Q: 124) What is the Islamic Scholars’ view regarding ordinary human cloning?
A. Ordinary human cloning, in which the nucleus of a living somatic cell from an individual is placed into the cytoplasm of an egg devoid of its nucleus, is not permitted. If exceptional cases emerge in the future, they should be considered to verify compliance with the Shariah.

Q: 125) What are the risks involved in cloning?
A. The risks include the infringement on the individuality and identity of the person, undermining the stability of the social order, and the destruction of the bases of blood relationships and age-old family ties, recognised by the Islamic Shariah and all other  religions as the foundation of the family and of social order. This would have serious repercussions on the principles governing blood ties, marriage and inheritance, as well as on civil, criminal and other laws. The Islamic Scholars outrightly reject as haram any proposals that would impinge on the legal marriage contract – introducing a third party into it.

Q: 126) What is the Islamic Scholars’ view regarding conducting research on cloning?
A. Islam imposes no restrictions on scientific research, rather considers it a religious duty and encourages it as a means of understanding God’s traditions in His creation. However, Islam advocates the doors of scientific study should not be left wide open for the application of the results of research in the public domain without proper examination by Shariah experts. Not everything that is practicable is necessarily applicable but should be free of any harmful effects and in line with the rules of Shariah.
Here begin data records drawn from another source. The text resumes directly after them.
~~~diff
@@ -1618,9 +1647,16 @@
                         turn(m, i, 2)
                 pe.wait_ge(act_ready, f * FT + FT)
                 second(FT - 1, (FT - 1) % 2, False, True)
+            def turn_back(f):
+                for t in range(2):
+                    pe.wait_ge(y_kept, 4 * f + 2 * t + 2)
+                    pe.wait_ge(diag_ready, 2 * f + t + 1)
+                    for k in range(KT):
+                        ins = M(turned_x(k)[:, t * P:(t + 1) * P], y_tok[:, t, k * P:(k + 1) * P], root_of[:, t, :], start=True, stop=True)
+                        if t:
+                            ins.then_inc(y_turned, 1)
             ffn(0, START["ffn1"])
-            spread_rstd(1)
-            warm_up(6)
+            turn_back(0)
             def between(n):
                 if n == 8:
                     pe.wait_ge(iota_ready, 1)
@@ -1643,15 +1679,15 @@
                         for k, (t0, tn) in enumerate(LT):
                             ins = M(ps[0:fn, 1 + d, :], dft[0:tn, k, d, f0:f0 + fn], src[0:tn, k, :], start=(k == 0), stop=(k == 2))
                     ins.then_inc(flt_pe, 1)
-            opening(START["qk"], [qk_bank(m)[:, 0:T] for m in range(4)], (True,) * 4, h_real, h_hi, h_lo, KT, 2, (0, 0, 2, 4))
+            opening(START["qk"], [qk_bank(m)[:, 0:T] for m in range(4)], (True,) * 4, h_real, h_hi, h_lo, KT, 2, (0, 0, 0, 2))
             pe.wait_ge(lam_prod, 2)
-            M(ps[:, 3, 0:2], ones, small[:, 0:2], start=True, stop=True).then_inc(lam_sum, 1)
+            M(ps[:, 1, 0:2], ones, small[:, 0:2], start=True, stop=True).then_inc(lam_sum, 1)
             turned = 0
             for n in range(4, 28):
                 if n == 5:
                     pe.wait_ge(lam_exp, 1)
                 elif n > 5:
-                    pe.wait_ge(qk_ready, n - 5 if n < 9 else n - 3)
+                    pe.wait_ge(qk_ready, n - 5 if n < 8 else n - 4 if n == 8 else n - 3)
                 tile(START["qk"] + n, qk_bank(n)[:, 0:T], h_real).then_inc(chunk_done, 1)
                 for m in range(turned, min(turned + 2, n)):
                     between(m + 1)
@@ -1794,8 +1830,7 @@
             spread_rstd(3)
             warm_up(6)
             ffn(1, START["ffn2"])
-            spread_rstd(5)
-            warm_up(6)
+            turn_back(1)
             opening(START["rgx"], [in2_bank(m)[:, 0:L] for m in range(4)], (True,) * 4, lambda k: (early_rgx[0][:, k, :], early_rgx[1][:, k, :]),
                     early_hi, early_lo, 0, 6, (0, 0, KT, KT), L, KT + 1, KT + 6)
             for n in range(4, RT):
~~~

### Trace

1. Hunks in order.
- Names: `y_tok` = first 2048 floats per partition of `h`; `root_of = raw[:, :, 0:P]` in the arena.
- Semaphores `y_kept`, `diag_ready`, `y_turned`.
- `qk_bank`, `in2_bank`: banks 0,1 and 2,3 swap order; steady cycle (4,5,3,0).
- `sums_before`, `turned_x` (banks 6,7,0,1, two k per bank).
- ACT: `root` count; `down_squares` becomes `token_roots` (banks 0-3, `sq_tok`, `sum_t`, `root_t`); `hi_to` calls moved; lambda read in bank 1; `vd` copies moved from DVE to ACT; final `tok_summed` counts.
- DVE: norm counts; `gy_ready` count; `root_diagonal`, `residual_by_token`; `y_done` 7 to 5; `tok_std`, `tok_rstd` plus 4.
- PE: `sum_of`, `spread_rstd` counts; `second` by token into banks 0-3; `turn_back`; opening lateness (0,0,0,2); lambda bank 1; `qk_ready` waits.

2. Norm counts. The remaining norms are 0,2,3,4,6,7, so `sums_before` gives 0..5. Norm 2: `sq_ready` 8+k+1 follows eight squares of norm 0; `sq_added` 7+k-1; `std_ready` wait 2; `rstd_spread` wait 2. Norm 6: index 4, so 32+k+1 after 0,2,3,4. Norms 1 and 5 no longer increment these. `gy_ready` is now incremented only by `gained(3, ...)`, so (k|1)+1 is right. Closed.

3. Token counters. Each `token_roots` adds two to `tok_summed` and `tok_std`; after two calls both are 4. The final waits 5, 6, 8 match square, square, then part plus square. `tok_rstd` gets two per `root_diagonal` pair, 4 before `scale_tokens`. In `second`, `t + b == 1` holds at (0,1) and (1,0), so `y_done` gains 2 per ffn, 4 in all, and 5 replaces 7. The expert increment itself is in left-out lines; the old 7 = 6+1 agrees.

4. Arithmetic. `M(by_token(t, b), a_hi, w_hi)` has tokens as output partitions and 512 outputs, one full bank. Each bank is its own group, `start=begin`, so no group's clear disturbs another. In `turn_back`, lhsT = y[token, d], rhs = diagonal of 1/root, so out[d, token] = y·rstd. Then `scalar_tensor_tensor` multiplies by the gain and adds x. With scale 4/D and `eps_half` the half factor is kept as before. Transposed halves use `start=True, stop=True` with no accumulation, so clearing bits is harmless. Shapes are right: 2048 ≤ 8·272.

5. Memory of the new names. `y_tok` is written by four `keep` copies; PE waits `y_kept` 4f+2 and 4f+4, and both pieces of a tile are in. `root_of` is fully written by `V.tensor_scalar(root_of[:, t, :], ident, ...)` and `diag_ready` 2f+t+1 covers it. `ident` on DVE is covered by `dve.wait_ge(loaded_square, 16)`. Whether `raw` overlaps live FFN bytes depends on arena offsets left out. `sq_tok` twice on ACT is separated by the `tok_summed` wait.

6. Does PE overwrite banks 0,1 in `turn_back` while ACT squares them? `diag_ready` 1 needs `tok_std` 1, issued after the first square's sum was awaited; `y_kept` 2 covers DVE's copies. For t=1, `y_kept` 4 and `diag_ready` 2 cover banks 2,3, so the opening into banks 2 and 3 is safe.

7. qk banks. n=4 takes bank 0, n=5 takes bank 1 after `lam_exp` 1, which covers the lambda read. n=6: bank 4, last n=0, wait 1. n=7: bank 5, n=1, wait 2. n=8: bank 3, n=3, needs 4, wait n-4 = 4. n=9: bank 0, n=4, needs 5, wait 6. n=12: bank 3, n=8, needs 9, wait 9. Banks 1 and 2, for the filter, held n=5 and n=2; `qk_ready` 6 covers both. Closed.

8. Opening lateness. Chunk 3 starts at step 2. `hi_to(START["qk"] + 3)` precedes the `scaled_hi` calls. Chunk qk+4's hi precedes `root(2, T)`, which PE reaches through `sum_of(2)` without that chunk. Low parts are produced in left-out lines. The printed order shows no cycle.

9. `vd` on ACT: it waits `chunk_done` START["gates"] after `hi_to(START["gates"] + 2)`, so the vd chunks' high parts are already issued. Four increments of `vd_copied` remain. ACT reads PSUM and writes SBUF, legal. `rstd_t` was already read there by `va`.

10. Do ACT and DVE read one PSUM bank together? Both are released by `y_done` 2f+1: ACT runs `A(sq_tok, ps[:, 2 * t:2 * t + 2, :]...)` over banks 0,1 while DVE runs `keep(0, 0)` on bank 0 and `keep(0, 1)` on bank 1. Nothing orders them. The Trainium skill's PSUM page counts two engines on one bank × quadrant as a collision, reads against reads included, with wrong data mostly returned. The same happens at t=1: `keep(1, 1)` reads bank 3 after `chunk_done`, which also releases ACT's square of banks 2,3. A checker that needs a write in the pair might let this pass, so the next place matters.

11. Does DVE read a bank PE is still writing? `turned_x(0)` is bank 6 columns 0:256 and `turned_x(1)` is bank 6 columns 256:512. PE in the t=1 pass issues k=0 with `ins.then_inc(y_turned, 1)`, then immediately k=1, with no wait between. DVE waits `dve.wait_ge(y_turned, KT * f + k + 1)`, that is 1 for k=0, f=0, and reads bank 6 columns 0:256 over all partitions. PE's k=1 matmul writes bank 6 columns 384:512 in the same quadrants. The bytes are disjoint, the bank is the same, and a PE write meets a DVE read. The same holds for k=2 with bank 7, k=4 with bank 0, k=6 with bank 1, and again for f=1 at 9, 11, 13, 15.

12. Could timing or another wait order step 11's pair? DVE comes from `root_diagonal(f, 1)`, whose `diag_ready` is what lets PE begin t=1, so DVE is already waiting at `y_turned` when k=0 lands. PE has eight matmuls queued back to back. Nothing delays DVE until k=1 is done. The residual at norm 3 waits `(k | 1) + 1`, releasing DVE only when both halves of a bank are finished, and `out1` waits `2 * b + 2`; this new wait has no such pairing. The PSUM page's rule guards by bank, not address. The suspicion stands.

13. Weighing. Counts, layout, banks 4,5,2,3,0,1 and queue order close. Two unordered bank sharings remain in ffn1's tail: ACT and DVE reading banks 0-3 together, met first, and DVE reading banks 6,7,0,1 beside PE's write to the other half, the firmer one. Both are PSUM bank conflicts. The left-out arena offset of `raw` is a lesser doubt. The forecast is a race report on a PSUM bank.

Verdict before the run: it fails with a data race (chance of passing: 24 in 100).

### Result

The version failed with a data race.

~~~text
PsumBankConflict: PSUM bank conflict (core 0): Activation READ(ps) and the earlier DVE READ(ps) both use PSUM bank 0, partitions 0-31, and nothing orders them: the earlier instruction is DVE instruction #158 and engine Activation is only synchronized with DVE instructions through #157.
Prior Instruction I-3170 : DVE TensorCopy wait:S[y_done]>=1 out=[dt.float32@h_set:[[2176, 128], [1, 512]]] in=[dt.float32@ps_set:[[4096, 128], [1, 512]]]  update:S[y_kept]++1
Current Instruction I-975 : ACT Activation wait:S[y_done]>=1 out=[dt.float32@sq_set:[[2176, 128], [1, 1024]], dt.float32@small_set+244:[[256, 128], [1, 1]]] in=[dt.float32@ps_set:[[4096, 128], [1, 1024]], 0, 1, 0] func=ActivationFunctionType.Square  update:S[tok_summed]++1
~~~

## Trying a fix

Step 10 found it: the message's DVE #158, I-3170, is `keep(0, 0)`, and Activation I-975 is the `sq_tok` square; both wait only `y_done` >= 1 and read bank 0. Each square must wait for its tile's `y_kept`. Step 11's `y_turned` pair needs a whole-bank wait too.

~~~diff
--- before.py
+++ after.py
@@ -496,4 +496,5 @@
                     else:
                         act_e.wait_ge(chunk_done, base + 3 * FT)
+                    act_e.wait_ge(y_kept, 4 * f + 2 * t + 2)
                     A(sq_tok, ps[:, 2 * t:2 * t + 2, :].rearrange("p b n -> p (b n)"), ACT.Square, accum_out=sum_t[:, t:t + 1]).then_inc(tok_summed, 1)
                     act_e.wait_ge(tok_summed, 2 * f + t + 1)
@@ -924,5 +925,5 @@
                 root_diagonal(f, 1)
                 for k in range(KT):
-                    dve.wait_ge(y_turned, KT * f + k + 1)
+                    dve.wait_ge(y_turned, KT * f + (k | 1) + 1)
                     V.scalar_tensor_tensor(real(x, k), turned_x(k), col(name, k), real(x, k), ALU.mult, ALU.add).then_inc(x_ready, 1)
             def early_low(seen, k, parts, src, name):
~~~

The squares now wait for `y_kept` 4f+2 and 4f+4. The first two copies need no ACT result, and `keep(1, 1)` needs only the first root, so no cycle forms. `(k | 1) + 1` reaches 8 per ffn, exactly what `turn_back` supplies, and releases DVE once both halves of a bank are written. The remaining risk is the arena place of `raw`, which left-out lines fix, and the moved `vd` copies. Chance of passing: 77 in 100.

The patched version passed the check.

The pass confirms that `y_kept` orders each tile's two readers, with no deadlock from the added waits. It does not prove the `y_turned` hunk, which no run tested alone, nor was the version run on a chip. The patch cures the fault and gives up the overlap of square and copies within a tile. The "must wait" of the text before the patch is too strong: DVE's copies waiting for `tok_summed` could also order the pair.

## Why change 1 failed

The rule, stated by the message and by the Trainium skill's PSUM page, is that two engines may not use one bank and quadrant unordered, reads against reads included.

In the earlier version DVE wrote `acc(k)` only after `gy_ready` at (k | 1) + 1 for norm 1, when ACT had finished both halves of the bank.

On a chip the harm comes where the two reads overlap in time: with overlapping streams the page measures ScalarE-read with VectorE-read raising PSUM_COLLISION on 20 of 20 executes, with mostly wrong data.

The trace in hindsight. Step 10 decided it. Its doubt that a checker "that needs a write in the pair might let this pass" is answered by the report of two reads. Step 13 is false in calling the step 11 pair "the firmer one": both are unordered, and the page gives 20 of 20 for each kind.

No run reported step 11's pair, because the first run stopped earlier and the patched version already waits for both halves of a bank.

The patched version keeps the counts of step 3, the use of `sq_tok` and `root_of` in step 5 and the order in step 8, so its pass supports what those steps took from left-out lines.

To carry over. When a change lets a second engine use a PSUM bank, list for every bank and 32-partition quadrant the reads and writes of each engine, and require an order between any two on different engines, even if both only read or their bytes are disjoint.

Q: 127) What steps Muslim countries are obliged to take regarding the undue exploitation of cloning?
A. All Muslim countries are called upon to formulate the necessary legislation to prevent foreign research institutes, organizations and experts from directly or indirectly using Muslim countries for experimentation on human cloning or promoting it. Specialized committees should be set up to look into the ethics of biological research and adopt protocols for study and research in Muslim countries, and prepare a document on foetal rights as a prelude to formulate legislation on the rights of the foetus.

Q: 128) What are the actions which nullify fasting?
A. According to Quran and authentic Sunnah of the prophet (pbuh) three actions nullify fasting: eating, drinking and sexual intercource.

Q: 129) Which type of medications/interventions do not nullify fasting?
A. The following do not nullify fasting –

  1.  Eye and ear drops, and ear wash.
  2.  Nitroglycerine tablets placed under the tongue for the treatment of angina.
  3.  Insertion into the of pessaries, medical ovules, vaginal washes, vaginal speculum and doctor’s or midwife’s fingers during pelvic examination.
  4.  Insertion of urethroscope into man or woman radio-opaque media for X-ray diagnosis or bladder irrigation.
  5.  Tooth drilling, extraction, cleaning or the use of miswak and toothbrush, provided nothing is  swallowed into the stomach.
  6.  Injections through the skin or muscle or veins or joints, with the exception of intravenous feeding.
  7.  Blood donation or receiving blood transfusion.
  8.  Oxygen and anaesthetic gases.
  9.  All substances absorbed into the body through the skin, such as creams, ointments and medical  plaster.
  10.  Drawing blood samples for laboratory testing.
  11.  Catheter and media for arteriography of heart and other organs.
  12.  Endoscopy for diagnostic or intervention purposes.
  13.  Mouth wash, gargle or oral spray, provided nothing is swallowed into the stomach.
  14.  Hysteroscopy or insertion of an intrauterine device.
  15.  Biopsy of the liver or other organs.
  16.  Nose drops, nasal sprays and inhalers.
  17.  Anal injections, anoscopes or digital rectal examination.
  18.  Surgery involving general anaesthetic, if the patient decided to fast.
  19.  Machine or intraperitoneal, renal dialysis.
  20.  Use of gastroscope, provided if does not entail the introduction of liquids or other substances into  the stomach.